🧬 Gene Story — the science behind one genetic trait, in plain language.
Gene Story · Healthy Nutrition

Folic acid and the MTHFR gene

Standard folic acid has to be switched on inside your body before it works. One very common gene slows that switch down.

MTHFR · variants C677T (rs1801133), A1298C

Folic acid is one of the most important nutrients in early pregnancy and in heart health, yet the form in most supplements is inactive until your body converts it. The gene that does the converting is MTHFR.

Folic acid has to be activated

The folic acid in standard supplements is a provitamin. Before your cells can use it, it must be converted into its active form, methylfolate. If that conversion is slow, you can take plenty of folic acid and still be functionally short of usable folate.

MTHFR is the activator

The enzyme that performs the key step is made by the MTHFR gene. Two common variants, C677T and A1298C, reduce its activity. People with two copies of C677T can have only around a third of normal enzyme activity, sharply limiting how much folic acid they activate.

MTHFRActivates folic acid
C677TThe key reduced-function variant
~30%Enzyme activity in T/T carriers

Why it matters

Poor folate activation feeds into raised homocysteine (a cardiovascular risk marker), neural-tube-defect risk in pregnancy, and aspects of mood and methylation. The intake looks adequate on paper while the usable amount is not.

The key point

If your MTHFR is reduced, standard folic acid is poorly activated. Methylfolate, the already-active form, bypasses the bottleneck entirely.

What actually helps

For reduced-function carriers the answer is simple: take folate as methylfolate (5-MTHF) rather than standard folic acid, supported by the cofactor B-vitamins B12, B6 and B2. It is a precise example of the right form mattering as much as the dose.

The science, in depth

MTHFR catalyses the reduction of 5,10-methylenetetrahydrofolate to 5-methyltetrahydrofolate, the methyl donor for homocysteine remethylation. C677T (Ala222Val) destabilises the enzyme, lowering activity in a genotype-dependent way, which is the rationale for direct 5-MTHF supplementation in impaired carriers.

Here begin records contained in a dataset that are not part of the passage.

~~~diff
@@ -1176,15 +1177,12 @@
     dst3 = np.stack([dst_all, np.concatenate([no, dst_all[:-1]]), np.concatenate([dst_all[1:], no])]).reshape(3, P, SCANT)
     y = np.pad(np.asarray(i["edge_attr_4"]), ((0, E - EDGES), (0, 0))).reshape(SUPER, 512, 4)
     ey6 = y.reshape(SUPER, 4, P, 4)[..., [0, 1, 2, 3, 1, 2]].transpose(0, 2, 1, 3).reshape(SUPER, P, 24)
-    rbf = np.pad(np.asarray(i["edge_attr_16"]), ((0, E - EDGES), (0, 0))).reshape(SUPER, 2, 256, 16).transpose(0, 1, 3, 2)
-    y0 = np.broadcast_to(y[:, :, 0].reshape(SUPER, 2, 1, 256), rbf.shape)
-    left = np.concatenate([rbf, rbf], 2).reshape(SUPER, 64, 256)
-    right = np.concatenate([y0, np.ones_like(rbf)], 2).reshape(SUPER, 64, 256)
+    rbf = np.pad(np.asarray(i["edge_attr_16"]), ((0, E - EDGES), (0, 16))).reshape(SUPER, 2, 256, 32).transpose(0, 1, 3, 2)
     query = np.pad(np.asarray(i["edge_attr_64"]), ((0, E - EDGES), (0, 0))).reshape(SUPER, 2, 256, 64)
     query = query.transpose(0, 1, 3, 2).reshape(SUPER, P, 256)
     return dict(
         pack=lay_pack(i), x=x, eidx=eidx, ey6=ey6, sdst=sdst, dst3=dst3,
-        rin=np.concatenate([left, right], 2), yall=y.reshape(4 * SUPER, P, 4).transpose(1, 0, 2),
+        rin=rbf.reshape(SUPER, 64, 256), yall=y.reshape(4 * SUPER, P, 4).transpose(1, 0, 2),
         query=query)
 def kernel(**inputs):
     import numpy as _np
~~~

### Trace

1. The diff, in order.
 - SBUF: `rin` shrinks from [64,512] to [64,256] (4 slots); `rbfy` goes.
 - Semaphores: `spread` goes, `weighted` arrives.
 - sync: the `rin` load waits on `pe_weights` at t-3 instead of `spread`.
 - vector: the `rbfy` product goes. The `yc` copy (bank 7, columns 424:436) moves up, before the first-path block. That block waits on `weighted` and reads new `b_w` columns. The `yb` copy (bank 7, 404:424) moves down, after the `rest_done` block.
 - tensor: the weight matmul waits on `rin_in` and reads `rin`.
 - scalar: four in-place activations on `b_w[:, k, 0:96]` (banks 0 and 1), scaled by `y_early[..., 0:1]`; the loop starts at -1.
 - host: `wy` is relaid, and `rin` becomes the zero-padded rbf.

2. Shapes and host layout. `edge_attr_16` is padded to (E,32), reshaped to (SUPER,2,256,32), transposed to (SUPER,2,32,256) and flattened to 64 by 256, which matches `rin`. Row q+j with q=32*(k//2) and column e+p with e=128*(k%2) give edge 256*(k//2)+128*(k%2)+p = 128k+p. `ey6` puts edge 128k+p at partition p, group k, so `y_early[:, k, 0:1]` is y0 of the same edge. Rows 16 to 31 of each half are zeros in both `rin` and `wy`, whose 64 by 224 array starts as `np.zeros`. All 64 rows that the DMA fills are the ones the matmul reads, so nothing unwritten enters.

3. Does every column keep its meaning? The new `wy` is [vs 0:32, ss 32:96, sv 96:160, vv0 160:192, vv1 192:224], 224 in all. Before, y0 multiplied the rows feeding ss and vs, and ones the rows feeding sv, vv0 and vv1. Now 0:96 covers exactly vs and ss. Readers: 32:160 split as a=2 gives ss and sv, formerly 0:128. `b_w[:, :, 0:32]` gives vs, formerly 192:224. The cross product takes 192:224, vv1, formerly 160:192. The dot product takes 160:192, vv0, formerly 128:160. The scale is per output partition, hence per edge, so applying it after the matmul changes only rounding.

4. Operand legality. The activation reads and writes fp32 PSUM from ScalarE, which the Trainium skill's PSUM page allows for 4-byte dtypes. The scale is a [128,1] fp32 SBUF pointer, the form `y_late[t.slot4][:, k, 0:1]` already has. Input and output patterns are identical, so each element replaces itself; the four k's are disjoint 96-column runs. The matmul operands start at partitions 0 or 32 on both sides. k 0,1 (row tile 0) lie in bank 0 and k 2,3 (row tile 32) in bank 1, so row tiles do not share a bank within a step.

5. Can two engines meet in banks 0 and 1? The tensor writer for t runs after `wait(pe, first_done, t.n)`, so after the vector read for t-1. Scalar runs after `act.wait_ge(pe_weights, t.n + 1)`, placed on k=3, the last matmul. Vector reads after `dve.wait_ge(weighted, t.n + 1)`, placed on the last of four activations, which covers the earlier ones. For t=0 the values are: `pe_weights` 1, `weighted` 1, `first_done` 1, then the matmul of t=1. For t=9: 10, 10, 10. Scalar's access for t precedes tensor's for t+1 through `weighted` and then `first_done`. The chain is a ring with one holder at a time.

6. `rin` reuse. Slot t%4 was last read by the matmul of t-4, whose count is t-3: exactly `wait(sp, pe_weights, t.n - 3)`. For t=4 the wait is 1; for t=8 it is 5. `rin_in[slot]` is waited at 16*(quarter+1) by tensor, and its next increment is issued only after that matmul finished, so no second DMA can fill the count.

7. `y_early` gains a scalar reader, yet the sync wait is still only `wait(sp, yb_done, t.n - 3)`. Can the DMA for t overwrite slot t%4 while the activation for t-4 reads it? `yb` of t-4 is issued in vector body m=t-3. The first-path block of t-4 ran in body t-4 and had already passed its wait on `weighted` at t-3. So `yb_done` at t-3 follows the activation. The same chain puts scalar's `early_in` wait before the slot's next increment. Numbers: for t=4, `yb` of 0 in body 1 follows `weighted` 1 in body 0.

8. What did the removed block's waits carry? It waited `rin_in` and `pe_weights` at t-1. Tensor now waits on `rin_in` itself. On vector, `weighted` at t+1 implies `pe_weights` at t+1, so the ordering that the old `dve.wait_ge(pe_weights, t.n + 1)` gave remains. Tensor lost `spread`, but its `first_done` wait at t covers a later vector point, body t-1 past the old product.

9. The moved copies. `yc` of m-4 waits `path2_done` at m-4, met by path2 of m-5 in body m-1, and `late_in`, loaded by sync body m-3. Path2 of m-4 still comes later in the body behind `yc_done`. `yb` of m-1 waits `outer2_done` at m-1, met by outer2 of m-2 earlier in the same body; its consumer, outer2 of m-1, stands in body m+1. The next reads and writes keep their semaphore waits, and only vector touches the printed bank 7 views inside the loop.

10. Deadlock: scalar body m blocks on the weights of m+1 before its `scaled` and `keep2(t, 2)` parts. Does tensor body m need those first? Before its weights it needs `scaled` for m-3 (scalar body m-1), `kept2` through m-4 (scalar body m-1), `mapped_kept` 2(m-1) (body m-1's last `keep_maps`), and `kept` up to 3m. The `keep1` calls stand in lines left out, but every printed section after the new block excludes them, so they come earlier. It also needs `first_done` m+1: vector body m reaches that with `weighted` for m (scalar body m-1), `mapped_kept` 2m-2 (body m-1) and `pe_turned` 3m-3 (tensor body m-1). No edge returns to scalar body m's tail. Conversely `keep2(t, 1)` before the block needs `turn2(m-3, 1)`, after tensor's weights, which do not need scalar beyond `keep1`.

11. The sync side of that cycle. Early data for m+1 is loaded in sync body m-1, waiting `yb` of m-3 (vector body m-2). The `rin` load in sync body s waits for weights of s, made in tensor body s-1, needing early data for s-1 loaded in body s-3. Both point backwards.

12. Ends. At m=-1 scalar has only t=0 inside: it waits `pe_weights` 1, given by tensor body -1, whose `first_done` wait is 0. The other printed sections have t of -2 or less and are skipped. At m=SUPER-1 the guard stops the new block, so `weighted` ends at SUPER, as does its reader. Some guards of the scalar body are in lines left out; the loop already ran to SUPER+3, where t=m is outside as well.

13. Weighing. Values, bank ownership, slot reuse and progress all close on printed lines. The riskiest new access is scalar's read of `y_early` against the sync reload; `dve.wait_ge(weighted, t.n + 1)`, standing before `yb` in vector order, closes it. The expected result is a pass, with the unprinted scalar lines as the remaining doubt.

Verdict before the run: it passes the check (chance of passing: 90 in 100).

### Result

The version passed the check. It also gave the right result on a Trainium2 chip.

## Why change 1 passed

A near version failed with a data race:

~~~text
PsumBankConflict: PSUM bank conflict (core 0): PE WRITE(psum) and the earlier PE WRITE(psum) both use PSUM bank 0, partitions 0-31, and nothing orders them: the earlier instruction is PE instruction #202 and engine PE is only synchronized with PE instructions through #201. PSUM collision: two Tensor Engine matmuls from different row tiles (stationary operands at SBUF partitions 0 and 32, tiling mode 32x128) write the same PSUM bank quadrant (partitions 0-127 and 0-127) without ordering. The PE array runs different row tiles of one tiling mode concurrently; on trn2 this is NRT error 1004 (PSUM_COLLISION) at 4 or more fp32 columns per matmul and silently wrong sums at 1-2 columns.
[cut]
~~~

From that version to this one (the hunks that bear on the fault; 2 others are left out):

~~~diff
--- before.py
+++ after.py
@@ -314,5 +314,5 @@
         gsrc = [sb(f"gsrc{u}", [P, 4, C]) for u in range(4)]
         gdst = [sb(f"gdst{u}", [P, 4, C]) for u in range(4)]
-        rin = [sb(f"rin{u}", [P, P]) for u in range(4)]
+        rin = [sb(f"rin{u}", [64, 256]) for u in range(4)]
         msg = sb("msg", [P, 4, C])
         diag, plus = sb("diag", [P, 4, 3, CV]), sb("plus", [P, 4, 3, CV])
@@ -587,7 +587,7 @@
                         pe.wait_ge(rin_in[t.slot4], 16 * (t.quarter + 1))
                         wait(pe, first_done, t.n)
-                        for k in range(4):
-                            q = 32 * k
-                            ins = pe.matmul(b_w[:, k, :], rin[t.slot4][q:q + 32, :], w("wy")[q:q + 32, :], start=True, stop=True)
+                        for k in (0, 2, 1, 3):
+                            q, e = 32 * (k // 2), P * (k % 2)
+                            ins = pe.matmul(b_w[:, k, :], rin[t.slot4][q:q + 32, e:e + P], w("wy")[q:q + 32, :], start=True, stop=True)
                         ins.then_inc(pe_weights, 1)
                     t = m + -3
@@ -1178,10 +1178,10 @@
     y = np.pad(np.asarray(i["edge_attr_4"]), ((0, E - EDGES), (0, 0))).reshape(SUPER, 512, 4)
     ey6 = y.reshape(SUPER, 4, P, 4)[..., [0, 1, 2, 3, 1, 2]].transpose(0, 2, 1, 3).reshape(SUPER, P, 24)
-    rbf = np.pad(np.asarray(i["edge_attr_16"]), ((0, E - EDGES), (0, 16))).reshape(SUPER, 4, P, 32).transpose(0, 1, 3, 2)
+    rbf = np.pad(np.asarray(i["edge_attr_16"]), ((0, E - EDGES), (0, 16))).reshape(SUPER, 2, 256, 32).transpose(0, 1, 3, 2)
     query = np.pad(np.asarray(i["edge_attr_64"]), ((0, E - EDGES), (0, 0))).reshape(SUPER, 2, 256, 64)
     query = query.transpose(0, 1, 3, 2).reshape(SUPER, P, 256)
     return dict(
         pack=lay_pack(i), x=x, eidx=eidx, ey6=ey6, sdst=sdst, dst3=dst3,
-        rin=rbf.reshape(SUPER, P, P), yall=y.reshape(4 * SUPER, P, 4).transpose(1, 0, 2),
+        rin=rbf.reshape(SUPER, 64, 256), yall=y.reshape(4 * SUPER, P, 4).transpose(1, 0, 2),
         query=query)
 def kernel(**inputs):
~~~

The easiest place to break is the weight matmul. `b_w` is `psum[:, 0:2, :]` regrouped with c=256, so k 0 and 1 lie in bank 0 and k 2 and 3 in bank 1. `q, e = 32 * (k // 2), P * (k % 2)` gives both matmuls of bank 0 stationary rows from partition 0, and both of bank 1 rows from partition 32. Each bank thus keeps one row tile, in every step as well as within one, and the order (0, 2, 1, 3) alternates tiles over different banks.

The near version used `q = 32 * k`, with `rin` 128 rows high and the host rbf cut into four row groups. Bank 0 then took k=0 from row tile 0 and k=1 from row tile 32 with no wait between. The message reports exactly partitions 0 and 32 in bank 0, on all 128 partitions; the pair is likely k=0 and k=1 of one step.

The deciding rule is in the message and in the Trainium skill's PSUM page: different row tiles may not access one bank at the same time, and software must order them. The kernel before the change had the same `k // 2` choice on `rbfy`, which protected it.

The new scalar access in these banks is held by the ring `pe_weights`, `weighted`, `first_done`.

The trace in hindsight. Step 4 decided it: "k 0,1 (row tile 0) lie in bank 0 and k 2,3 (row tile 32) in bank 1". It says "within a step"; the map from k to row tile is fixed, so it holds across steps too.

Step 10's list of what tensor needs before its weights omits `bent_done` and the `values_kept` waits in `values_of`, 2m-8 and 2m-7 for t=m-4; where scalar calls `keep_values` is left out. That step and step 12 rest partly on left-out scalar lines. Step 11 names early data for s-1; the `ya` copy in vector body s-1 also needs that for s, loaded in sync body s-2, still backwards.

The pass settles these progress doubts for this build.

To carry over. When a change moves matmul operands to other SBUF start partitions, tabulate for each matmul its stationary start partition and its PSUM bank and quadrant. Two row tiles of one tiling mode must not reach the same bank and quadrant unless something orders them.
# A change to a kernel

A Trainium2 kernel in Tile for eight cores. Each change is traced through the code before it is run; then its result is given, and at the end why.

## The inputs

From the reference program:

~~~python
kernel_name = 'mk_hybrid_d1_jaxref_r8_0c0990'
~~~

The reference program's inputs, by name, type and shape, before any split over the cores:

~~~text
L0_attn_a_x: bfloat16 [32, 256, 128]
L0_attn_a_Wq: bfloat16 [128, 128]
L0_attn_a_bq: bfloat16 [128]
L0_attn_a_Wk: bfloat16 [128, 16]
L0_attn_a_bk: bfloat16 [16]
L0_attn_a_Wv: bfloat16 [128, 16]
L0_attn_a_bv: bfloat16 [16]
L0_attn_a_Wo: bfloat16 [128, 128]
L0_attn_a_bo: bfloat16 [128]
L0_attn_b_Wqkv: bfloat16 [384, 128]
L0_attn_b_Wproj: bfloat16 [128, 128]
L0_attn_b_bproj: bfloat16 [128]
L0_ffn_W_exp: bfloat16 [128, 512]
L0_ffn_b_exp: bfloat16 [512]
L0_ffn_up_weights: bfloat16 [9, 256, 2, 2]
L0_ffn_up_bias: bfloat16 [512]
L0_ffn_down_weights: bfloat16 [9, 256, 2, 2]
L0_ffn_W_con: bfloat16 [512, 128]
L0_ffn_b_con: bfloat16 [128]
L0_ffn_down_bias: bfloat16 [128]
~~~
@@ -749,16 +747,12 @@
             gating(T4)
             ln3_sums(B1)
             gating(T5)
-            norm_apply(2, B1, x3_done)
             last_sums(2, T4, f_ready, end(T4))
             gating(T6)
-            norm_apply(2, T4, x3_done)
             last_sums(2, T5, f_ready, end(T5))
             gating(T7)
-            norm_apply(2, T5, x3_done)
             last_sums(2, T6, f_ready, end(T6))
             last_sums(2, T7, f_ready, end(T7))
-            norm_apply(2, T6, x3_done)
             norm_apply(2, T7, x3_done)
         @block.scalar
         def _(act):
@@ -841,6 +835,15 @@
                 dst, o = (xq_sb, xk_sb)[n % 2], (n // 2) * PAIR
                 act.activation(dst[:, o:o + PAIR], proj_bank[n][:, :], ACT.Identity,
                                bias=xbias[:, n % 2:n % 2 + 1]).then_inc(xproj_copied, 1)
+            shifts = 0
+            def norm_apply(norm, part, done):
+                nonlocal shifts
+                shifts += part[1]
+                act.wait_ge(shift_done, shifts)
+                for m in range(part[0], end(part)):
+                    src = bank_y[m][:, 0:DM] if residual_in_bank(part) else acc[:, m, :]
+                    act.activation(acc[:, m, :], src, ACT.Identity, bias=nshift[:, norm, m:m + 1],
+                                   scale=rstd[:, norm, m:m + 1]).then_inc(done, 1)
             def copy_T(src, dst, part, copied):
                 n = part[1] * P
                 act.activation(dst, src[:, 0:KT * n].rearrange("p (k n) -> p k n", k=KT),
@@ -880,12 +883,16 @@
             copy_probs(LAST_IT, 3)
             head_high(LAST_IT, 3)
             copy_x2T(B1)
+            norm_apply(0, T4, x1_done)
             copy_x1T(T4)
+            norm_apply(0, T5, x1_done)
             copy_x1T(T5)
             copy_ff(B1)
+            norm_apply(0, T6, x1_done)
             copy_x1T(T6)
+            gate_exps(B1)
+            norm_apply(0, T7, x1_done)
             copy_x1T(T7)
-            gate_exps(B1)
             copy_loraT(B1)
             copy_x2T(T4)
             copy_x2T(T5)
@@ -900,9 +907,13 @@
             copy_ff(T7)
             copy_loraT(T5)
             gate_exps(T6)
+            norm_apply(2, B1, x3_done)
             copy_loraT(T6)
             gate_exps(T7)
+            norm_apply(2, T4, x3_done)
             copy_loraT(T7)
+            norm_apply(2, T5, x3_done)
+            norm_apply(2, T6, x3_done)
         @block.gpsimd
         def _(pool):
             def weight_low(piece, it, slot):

Watch: Dr. Wallerstorfer explains it

A short lecture in which Daniel explains how a gene defect can make folic acid completely ineffective.

Go deeper

Everything behind this Gene Story: what your personal report shows, Dr. Wallerstorfer’s explanation, and the full scientific review.

Included in this report

Your personal Nutrition report

This Gene Story is one chapter of the Nutrition analysis, where it appears with your own genotype, a colour-coded verdict and recommendations tailored to you.

See the report →

See your own folate genetics

A single DNA analysis shows whether standard folic acid works for you, or whether you need methylfolate.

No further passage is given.